Appropriate Workup for Erectile Dysfunction
The appropriate workup for erectile dysfunction requires a comprehensive medical history, targeted physical examination, essential laboratory tests including serum total testosterone, fasting glucose/HbA1c, and lipid profile, and cardiovascular risk assessment to identify underlying causes and guide treatment. 1
Medical History Components
Sexual history:
Medical history:
- Comorbidities: diabetes, hypertension, cardiovascular disease, neurological conditions, endocrine disorders
- Surgical history, especially pelvic or prostate procedures
- Current medications (particularly antihypertensives, antidepressants, tranquilizers) 2
- Lifestyle factors: smoking, alcohol consumption, exercise habits, obesity
- Psychological factors: depression, anxiety, stress
Physical Examination
- Vital signs (blood pressure, heart rate)
- Genital examination
- Secondary sexual characteristics assessment
- Cardiovascular assessment
- Neurological examination when indicated 1
Laboratory Testing
Essential tests:
- Serum total testosterone (or bioavailable/free testosterone if available)
- Fasting glucose/HbA1c
- Lipid profile
- Consider PSA if testosterone therapy might be considered 1
Additional tests (for non-responders to initial therapy):
- Nocturnal penile tumescence
- Penile Doppler ultrasound
- Bulbo-cavernosus reflex
- Dorsal sensory nerve conduction
- Pudendal nerve SSEP
- Assessment of PGE1 effect on erection 2
Cardiovascular Risk Assessment
- Determine if patient can perform exercise equivalent to walking 1 mile in 20 minutes or climbing 2 flights of stairs in 20 seconds 1
- Categorize patients into cardiovascular risk groups (low, intermediate, high) according to Princeton Consensus guidelines 2
- Consider cardiology referral for high-risk patients before initiating ED treatment
Common Pitfalls to Avoid
- Assuming ED in young men (<40) is purely psychogenic without proper evaluation
- Failing to measure testosterone levels
- Not addressing psychological aspects of ED
- Overlooking ED as a potential marker for underlying cardiovascular disease
- Not discussing potential side effects of treatments before prescribing 1
Treatment Algorithm
First-line therapy: PDE5 inhibitors (sildenafil, tadalafil, vardenafil, avanafil)

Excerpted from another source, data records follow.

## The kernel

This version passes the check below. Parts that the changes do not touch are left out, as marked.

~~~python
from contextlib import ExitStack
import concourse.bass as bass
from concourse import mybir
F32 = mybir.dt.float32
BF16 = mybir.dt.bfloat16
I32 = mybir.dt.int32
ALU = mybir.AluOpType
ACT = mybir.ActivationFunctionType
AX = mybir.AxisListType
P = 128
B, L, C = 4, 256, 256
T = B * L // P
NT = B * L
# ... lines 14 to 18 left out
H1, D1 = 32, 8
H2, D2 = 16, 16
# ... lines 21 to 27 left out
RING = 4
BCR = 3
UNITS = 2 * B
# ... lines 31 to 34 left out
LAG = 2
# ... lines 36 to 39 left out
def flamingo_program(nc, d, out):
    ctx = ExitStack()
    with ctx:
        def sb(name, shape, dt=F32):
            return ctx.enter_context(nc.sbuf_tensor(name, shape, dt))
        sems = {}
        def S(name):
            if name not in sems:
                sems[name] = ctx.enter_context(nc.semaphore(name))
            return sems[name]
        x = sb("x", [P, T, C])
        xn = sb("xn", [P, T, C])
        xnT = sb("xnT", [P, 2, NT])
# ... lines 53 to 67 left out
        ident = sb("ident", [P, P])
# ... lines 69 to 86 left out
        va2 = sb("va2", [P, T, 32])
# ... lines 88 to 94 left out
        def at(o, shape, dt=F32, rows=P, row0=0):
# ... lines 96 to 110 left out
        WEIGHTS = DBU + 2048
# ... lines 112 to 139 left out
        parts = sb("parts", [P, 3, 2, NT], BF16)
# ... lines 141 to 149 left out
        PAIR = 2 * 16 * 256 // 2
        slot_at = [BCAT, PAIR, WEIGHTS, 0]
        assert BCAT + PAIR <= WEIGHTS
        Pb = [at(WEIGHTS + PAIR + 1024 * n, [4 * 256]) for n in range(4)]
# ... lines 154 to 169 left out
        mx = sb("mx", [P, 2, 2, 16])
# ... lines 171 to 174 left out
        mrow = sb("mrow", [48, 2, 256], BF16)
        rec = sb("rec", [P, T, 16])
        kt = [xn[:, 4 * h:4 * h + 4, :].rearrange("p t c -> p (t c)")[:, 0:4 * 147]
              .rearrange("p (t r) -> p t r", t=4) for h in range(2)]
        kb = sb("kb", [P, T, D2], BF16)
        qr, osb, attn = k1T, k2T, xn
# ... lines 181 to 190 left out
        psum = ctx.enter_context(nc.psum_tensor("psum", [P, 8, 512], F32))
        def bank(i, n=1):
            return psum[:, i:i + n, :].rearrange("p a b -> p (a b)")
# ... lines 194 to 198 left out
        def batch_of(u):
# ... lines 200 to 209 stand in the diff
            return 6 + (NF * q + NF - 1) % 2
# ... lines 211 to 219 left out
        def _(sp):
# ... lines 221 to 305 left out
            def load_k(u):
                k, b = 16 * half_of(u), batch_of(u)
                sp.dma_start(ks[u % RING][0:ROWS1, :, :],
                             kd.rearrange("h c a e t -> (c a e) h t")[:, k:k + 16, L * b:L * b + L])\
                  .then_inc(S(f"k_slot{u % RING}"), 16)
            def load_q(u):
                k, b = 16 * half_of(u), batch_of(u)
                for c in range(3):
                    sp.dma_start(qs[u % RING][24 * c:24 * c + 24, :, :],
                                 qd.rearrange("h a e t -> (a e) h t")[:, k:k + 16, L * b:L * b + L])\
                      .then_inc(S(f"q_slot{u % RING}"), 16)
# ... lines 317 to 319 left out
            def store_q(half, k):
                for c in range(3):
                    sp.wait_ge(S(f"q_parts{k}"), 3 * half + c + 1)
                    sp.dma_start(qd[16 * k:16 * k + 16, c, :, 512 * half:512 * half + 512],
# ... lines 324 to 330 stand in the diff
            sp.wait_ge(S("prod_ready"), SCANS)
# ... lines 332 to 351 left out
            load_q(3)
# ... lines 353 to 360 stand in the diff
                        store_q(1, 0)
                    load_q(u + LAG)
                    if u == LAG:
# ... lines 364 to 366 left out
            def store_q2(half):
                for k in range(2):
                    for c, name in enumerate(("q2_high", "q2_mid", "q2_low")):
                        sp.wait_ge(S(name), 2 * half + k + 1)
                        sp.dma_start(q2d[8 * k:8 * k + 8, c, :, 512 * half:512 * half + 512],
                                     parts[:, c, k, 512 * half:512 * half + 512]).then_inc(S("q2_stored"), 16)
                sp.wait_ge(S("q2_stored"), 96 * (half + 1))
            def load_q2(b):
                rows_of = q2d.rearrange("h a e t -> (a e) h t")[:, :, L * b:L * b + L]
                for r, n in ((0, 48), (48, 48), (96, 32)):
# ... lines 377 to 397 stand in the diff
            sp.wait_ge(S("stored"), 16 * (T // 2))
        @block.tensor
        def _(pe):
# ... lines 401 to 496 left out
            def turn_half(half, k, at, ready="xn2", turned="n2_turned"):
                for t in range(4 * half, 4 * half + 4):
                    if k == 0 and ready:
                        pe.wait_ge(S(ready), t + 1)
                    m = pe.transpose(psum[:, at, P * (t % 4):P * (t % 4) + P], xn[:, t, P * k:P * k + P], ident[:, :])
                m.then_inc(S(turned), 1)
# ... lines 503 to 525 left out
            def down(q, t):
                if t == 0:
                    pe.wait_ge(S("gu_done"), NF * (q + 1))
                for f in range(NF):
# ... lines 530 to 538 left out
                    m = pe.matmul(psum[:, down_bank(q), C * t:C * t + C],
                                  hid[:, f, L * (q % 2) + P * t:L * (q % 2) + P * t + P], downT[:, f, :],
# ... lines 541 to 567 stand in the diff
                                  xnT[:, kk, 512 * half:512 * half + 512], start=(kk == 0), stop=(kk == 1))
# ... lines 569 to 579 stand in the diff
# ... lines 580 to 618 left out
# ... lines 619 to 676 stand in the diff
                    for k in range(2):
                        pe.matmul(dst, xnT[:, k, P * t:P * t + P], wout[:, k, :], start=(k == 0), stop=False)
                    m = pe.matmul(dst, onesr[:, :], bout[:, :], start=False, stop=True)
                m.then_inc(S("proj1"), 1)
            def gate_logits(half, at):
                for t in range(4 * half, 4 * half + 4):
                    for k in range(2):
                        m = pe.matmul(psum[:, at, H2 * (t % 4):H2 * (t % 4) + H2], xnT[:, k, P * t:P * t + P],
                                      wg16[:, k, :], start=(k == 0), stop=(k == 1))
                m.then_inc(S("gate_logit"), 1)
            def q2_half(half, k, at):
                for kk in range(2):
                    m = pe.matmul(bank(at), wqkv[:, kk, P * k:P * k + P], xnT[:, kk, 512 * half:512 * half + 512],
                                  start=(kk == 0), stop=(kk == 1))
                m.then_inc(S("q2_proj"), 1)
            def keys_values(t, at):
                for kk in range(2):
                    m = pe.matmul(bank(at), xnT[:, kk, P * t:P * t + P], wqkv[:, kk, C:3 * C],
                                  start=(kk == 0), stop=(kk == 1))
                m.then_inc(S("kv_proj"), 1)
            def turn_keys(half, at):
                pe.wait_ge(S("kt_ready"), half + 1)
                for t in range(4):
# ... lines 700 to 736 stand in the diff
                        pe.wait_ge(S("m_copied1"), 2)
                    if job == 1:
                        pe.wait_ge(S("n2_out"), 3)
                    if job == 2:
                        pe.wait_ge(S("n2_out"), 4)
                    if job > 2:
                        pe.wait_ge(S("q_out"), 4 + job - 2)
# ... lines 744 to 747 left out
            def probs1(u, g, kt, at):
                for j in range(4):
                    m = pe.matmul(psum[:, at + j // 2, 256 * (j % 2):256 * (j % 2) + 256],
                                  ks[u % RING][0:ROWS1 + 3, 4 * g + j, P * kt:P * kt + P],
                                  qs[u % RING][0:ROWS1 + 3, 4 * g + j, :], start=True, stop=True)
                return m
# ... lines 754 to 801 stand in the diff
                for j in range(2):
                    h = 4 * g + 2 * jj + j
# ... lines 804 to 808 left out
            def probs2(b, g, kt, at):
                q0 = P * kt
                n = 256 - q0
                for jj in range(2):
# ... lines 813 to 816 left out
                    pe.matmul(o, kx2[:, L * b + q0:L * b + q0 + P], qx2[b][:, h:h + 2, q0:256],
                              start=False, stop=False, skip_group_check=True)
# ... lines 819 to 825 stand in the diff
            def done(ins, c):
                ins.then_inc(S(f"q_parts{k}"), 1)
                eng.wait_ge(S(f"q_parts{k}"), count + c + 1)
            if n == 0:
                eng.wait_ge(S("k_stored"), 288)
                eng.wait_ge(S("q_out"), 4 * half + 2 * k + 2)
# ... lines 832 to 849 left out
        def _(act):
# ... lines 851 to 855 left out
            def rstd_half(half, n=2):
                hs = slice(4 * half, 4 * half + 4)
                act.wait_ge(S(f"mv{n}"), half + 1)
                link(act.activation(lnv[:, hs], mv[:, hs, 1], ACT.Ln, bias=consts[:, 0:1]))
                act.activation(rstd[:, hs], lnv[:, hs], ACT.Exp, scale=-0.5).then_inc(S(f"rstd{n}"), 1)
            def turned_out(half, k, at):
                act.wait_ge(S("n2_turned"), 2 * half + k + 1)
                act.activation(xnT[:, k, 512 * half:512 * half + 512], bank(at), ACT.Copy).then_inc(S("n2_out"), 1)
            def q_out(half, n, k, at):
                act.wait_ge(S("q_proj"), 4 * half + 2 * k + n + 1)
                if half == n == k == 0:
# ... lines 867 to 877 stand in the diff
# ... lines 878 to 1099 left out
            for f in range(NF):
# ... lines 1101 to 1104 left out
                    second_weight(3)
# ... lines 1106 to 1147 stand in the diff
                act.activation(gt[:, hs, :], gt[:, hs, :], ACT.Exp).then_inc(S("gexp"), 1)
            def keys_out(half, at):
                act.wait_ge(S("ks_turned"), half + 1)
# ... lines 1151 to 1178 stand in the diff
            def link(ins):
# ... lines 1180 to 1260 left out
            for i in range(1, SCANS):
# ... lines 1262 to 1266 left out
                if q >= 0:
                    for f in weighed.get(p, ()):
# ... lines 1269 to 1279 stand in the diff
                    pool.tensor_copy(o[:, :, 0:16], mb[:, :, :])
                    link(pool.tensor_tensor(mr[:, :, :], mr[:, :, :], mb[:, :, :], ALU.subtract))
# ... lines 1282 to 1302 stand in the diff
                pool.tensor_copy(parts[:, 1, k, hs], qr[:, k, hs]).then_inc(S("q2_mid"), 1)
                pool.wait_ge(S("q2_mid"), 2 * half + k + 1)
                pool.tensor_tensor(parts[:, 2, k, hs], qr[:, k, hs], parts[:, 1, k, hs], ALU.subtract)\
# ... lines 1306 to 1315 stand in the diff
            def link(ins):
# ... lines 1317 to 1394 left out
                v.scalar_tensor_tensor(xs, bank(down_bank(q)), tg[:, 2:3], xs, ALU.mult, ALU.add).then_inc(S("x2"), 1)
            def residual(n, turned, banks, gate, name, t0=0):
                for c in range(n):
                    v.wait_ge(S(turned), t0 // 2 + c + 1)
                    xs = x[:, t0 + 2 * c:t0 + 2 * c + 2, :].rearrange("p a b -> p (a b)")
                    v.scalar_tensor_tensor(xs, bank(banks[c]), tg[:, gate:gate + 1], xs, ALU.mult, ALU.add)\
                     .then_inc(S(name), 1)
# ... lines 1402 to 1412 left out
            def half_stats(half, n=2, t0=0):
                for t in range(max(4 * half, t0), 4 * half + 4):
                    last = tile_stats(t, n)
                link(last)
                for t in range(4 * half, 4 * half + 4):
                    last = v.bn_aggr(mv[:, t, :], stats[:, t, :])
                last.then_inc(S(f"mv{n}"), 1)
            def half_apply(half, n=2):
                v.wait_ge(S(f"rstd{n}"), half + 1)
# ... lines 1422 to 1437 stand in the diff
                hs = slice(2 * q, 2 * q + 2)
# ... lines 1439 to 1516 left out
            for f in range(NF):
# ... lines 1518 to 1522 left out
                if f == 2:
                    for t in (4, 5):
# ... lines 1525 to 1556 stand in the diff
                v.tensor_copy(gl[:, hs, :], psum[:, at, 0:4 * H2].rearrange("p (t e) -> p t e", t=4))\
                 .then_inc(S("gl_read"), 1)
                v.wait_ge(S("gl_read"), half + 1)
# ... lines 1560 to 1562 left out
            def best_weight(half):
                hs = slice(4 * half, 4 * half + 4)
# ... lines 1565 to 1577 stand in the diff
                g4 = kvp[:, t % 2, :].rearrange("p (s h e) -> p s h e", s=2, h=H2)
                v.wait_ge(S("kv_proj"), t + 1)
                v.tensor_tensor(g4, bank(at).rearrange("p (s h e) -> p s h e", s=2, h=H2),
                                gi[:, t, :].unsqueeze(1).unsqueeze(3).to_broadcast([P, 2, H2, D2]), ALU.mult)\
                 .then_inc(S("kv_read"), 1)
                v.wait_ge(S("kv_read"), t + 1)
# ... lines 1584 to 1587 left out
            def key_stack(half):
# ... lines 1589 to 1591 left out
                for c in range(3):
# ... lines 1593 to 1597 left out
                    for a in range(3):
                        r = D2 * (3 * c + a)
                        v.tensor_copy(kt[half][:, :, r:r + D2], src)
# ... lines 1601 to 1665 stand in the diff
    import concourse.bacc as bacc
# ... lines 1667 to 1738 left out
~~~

Second-line options (for PDE5 inhibitor non-responders):
- Vacuum erection devices
- Intracavernosal injection therapy (alprostadil, papaverine)
Third-line options:
- Penile prosthesis implantation (high satisfaction rates) 4
Adjunctive measures:
- Lifestyle modifications (weight loss, exercise, smoking cessation)
- Psychosexual therapy (50-80% success rates for psychogenic ED)
- Testosterone therapy (only if deficiency confirmed <300 ng/dL with symptoms) 1
Remember that ED can be an early marker of cardiovascular disease, and proper evaluation may uncover previously undiagnosed conditions such as diabetes, hypertension, or atherosclerosis 5. A thorough workup not only addresses the erectile dysfunction but may also identify and allow treatment of these underlying conditions, potentially improving overall health outcomes.